“Or, say your buddy has a big nose. You focus on it, and it gets to be the biggest nose you have ever seen. All you can see is this big nose waving around attached to a tiny face. Sometimes, you can even make somebody’s face turn into somebody else’s. I remember one time when I was with this guy, we dropped acid, and I stared at his face until it turned into George Washington, and then it slowly changed to Abraham Lincoln, and then I could swear it was John Kennedy, big as life sitting there across the couch from me. It went on all night like that.”
“That seems kind of scary.”
“It can be. When you feel fear, it is a fear like you have never experienced before.”
“Why do you keep doing it if it makes you afraid?”
“It’s not that simple. It also makes you believe that you are the most brilliant human being God ever made. You can feel every single nerve in your body. You hear the valves in your heart opening and closing, the blood gushing through your veins. You are exquisitely, painfully aware of yourself and the miracle of life. Even your fear is alive and beautiful. You are a super-human being who can dive into the fear and emerge on the other side. You are the master of the world. There has never been anything like it. It makes you feel a little bit like God.”

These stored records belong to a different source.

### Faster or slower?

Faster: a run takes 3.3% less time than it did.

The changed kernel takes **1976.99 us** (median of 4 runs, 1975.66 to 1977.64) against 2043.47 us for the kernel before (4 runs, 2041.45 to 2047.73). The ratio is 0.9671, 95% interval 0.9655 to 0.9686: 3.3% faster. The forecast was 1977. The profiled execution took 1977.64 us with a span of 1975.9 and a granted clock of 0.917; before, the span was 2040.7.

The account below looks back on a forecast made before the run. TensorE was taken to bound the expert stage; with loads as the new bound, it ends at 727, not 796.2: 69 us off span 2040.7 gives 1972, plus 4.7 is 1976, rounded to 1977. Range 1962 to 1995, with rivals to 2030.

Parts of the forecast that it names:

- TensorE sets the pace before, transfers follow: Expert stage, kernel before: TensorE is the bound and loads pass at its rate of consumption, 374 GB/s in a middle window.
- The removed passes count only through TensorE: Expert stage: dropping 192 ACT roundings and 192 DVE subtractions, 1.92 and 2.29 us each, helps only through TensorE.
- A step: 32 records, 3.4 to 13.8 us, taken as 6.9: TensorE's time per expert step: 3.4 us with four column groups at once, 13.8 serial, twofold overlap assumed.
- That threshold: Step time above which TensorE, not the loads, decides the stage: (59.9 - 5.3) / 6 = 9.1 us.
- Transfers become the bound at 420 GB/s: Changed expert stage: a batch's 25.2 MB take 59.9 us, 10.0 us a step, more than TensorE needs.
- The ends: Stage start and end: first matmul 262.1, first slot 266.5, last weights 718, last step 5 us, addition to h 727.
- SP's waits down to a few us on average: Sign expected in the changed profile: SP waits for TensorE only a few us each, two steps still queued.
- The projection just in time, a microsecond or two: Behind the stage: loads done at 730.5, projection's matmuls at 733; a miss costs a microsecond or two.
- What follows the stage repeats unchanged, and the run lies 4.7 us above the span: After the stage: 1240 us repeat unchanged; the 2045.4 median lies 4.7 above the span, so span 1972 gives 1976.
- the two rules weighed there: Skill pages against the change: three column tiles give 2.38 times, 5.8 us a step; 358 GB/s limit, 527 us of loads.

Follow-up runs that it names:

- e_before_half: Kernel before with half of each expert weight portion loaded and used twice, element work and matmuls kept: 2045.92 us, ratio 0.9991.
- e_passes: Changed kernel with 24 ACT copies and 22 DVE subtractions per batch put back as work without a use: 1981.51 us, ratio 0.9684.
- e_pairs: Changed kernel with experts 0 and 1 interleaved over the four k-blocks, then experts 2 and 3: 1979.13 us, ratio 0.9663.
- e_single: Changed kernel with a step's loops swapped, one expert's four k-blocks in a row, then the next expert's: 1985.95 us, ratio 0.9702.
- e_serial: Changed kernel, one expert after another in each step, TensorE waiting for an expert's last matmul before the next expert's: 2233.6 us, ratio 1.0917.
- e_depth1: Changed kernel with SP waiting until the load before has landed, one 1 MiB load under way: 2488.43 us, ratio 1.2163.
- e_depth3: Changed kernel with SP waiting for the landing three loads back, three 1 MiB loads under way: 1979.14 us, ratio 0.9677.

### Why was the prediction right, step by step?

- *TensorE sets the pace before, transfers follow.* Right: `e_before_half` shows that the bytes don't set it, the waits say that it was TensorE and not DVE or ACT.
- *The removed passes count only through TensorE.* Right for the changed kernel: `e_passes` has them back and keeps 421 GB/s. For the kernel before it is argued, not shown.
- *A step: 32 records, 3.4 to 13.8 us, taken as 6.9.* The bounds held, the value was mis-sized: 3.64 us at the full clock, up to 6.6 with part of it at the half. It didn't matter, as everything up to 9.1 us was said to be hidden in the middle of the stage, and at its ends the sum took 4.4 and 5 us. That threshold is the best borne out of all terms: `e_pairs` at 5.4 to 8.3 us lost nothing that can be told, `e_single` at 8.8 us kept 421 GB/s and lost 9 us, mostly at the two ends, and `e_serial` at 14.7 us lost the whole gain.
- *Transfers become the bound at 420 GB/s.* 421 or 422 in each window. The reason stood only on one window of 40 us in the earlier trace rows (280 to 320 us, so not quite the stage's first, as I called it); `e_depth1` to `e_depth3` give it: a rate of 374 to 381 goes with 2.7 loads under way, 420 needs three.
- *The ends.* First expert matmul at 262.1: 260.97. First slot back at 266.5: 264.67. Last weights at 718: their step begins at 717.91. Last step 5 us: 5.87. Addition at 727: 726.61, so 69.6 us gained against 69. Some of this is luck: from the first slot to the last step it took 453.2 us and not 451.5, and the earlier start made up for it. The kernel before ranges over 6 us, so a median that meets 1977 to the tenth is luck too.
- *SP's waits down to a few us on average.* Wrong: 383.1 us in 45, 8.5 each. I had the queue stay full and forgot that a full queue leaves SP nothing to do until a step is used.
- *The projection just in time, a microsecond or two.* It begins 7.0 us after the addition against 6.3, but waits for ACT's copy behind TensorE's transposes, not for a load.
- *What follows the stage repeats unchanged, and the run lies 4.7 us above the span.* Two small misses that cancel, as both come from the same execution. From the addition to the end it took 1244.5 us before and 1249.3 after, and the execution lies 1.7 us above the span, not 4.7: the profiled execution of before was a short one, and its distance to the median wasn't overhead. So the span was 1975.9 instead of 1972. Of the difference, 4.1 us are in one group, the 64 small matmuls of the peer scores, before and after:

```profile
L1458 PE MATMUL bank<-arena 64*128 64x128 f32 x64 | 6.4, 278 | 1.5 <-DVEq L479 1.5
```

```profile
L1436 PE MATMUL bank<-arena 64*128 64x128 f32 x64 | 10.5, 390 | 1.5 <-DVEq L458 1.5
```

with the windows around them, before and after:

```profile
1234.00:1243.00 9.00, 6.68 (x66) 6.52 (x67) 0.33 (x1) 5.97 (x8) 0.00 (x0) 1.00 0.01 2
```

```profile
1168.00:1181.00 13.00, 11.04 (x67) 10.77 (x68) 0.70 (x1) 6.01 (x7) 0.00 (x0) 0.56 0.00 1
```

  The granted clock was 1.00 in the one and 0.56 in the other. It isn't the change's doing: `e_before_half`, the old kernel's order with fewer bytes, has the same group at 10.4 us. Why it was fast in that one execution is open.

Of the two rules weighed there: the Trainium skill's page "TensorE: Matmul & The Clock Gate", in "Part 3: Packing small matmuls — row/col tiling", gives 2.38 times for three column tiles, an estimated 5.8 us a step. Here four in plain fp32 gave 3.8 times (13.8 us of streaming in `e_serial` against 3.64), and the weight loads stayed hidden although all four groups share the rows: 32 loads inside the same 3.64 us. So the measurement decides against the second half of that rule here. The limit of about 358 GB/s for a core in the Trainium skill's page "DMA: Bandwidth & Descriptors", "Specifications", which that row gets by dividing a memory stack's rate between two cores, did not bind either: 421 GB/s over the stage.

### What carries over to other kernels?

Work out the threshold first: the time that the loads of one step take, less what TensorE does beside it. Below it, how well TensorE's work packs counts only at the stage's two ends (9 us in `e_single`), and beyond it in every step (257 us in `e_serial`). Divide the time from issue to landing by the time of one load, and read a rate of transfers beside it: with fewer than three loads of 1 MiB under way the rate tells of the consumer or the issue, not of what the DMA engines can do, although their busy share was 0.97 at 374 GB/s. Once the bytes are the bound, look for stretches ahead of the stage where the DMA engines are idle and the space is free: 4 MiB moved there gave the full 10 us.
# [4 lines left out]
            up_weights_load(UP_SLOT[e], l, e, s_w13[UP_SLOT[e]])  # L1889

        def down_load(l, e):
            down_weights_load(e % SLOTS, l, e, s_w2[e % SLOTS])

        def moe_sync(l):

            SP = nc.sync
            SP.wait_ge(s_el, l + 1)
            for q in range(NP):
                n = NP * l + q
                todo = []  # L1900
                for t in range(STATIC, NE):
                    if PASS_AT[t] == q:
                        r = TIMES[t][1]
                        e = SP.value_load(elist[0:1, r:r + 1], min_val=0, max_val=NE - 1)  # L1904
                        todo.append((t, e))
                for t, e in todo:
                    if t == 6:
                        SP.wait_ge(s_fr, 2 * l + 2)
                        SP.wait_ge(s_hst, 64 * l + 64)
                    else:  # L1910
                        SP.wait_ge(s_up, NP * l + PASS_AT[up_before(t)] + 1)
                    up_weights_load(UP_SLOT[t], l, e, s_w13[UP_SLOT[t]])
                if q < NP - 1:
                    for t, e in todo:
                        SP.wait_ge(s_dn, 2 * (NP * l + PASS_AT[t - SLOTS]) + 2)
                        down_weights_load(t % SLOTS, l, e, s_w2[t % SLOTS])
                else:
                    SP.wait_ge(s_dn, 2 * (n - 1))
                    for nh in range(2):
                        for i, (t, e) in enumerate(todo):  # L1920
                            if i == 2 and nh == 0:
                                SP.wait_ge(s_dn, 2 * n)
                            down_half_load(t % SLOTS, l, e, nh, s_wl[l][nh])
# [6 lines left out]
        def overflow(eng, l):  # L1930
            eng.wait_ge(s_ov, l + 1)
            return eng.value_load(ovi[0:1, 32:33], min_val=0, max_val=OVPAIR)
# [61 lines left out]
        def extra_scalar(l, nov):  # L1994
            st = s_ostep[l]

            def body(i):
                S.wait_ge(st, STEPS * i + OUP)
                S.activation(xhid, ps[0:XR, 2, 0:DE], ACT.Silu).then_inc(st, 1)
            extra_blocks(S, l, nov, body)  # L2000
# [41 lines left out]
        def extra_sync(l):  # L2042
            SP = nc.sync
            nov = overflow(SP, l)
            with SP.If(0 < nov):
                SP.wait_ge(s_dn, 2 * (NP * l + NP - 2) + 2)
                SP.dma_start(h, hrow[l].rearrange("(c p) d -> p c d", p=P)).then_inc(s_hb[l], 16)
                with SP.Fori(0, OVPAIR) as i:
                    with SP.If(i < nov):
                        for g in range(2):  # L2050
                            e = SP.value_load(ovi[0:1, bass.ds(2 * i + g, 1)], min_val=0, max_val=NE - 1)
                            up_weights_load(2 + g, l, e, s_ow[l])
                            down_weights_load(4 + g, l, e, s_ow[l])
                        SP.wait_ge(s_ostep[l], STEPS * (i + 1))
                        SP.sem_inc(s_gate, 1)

I said a quick little prayer for God not to take what he was saying too seriously. “How long does it last?”
“It varies. A few hours. Sometimes more. Sometimes less.”
“Have you done other drugs?” I couldn’t think of the names of any at the moment, but I’m sure he knew all of them. “Have you ever smoked pot?”
“Sure. Haven’t you?”
“No.”
In spite of being an art major, I never really knew anybody who did drugs. Or if they did, they didn’t let me know. Although, of course, I’m sure there were plenty who did. A lot of the kids at school were from out of state. There was even a guy from New Jersey. He probably smoked pot.
“Is that anything like acid?”
Tripp laughed. Not in a mean way, but it made me feel like he thought I was maybe a little ignorant.
“Oh, no. It just makes you feel nice and relaxed. Mellow. No worse than a couple of beers. Would you like to try it? Smoke a joint? There’s nobody up here.” He started to reach into his pocket.
“No! Are you crazy? You can go to jail for that! You mean you have a joint in your pocket right now?” Oh, Lord. What had I gotten myself mixed up in?
“Okay, okay! I’m not going to light up!” He held his hands up in the air like I had pulled a gun on him. “You really are uptight, aren’t you?”
“I’m not uptight. I just can’t see spending the rest of my life down at the women’s prison at Tucker, that’s all. You can do what you want to. Just wait until I’m not around.” I couldn’t believe he had come to church with a joint in his pocket. Ricky Don and his sixth sense.
“I guess you think we’re pretty hickey here in Arkansas,” I continued. “I’m sure San Francisco is much hipper, with Haight Ashbury and the flower children and all. Why did you even come here? Why didn’t you go to Berkeley?”
“I was at Berkeley, but I got bored spending my best young years in classrooms studying stuff I would never use in my life, like chemistry and philosophy, so I dropped out and spent a couple of years in Nam. For the excitement. To find out what all the noise was about.” He smiled a crooked smile to himself.
“Fellow I met in training camp at Fort Benning was from here. He thought this was the most beautiful spot on the planet. Kept talking about Sweet Valley Lake and Nehi Mountain and the red airplane lights and the river, how the people were the nicest in the whole world. He had planned to go to DuVall when he came back home, and eventually to law school at the University of Arkansas.
“When I got back from Nam, I was ready for a change of scenery—someplace smaller, with good air. Sweet Valley sounded like the right place to go. I felt like there was nothing left for me in California. My folks are both dead.”
“Oh, I’m sorry.”
“Me too.” He took a ragged breath. “They were killed in an auto accident while I was in Nam. That’s ironic, isn’t it? I was the one who was supposed to be in danger. I was the one dodging bullets out in the rice paddies. They were just driving home with a carload of groceries when a cement truck ran a red light and totaled them.”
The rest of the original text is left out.